Я поставил кружку на стол. Медленно. Стол качнулся.
— Нет, Толя. Не знаю. Иди работай.
Бурый ушёл. Я сидел в бытовке, пил чай и перебирал камни на столе. Три куска гранита, два кварца, обломок полевого шпата. И розовый кварц в кармане, который не доставал. Потому что если достану, буду думать. А если буду думать, скажу ей. А если скажу, она уйдёт.

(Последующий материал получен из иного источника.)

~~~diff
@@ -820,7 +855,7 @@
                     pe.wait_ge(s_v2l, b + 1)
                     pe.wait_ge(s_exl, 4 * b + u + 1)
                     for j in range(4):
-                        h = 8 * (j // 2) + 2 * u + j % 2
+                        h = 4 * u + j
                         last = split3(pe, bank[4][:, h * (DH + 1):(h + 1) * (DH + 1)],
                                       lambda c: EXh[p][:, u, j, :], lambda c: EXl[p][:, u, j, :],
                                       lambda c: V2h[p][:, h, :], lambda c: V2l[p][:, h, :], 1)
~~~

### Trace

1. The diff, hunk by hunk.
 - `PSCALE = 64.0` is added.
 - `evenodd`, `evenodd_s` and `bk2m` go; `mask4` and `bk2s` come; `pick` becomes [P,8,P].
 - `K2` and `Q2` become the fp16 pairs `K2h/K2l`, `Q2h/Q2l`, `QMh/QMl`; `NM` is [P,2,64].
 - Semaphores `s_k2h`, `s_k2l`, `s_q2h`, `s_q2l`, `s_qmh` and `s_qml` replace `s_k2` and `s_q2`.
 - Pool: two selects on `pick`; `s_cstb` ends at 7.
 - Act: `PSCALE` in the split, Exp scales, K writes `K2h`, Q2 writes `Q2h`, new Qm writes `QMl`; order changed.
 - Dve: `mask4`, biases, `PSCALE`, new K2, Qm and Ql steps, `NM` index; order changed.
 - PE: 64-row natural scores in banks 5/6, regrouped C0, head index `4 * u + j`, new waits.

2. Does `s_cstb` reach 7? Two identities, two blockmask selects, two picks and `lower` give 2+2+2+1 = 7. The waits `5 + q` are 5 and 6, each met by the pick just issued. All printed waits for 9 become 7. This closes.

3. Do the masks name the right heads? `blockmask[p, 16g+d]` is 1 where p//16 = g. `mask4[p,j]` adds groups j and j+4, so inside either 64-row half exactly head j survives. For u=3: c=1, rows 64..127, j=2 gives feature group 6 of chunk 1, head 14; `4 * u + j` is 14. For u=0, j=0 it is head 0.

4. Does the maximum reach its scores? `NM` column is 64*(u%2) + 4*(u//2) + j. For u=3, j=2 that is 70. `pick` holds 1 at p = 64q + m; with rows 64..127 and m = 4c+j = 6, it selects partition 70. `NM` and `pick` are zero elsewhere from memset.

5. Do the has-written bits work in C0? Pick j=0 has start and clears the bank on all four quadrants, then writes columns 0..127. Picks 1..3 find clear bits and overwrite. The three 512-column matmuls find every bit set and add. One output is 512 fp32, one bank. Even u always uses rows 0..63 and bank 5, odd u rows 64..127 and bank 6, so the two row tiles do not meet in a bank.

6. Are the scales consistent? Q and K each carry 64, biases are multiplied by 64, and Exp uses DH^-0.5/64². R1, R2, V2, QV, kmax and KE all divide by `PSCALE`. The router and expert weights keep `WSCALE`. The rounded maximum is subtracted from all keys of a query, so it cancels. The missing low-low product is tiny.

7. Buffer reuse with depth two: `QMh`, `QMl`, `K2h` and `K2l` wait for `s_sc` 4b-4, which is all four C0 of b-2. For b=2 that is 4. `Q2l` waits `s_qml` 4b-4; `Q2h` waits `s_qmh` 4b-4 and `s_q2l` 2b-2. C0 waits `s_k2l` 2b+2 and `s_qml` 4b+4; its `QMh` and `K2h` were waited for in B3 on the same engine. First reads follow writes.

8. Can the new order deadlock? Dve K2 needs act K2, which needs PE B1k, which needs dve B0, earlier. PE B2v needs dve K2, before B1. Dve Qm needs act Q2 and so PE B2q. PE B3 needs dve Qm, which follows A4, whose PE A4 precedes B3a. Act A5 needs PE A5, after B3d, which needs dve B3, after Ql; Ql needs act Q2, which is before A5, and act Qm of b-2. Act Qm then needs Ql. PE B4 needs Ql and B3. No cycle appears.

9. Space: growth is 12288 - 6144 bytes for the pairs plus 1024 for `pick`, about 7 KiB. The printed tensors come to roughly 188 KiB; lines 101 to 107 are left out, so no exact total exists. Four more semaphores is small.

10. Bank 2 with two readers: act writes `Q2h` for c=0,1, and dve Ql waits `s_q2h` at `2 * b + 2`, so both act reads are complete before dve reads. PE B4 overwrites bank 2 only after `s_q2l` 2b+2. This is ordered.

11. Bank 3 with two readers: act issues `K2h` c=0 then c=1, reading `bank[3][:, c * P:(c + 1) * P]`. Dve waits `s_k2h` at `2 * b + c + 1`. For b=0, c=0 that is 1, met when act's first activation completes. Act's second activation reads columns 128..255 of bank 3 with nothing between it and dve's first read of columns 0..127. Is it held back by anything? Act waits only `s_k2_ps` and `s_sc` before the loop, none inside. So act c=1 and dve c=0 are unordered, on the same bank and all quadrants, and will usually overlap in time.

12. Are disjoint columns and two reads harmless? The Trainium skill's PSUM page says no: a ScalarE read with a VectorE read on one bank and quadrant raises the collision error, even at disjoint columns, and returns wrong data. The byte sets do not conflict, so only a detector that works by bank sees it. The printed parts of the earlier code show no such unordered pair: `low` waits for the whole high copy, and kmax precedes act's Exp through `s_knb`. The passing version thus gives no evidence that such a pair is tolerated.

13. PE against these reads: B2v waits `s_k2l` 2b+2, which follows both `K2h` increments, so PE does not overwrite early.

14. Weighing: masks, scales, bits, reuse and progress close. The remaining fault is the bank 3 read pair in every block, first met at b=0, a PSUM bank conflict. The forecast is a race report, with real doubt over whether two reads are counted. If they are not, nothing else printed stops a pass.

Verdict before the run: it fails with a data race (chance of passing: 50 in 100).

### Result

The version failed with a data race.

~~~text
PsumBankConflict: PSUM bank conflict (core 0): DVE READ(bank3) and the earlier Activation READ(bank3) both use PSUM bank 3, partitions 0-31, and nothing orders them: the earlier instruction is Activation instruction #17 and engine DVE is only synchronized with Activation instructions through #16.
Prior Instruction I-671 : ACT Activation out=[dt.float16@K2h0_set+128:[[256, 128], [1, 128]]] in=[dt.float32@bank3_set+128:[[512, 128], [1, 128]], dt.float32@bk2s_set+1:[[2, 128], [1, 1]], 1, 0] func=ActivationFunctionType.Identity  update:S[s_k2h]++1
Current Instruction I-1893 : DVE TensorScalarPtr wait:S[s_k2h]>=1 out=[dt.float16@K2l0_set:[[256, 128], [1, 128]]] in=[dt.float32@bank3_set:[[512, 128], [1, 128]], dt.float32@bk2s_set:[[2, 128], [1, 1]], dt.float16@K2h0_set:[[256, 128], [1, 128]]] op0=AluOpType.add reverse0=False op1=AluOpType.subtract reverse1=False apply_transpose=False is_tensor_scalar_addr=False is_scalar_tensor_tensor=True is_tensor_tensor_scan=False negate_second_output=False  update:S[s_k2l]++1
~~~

Потому что «Стёпа Громов» для неё тот, кто ушёл ночью и не попрощался. Кого забрали из квартиры, а утром его не стало. Кто четыре года сидел и не написал ни строчки. Потому что в зоне не пишут бабам. Потому что в зоне ты номер, а не мужик, и писать «Рита, жди» значит врать, потому что ждать четыре года это не ждать, это мучиться.
Я промолчал тогда. Я промолчу сейчас.
Камень молчит. И я молчу.
После обеда начались вторые взрывы. Четвёртый горизонт, плановые, три заряда. Бурый командовал, бригада работала, и всё шло нормально, пока я не увидел, что Рита стоит на кромке четвёртого горизонта с блокнотом и глядит вниз.
— БУРЫЙ!
Толя подбежал, каска съехала на ухо.
— Зайцева на кромке! Убери!!
— Дык я ей говорил, Степан Михалыч! Она меня послала!
— Куда?
— Далеко и конкретно, Степан Михалыч. С уточнениями.
Я пошёл к ней. Она стояла на самом краю, блокнот в одной руке, молоток в другой, ветер трепал каре, и она записывала что-то, глядя на линию зарядов.
— Зайцева.
— Минуту.
— Зайцева, отойди от кромки.
— Я наблюдаю за линией детонации. Мне нужно видеть, как порода реагирует на взрыв. Для отчёта.
— Отчёт подождёт. Камни не ждут.
Она обернулась. Карий прямой взгляд, без мигания. Геолог смотрит на породу, не мигая, и на людей так же.
— Степан Михайлович. Я геолог. Я знаю, где опасно.
— Тут везде опасно. У меня сегодня трос лопнул. Парнишке чуть голову не снесло.
— Я слышала. И это к вопросу о технике безопасности, которой у вас тут нет.
— Будет. Отойди.
— Мне нужно видеть взрыв.
— Увидишь. С пятидесяти метров. Не с десяти.
Она прикинула расстояние. Кивнула. Отошла на тридцать метров.
— Пятьдесят, — я встал рядом с ней.
— Сорок.
— Пятьдесят, Зайцева.
— Сорок пять, и это мой последний довод.
Я промолчал. Потому что спорить с ней бесполезно. Порода не двигается, пока не взорвёшь.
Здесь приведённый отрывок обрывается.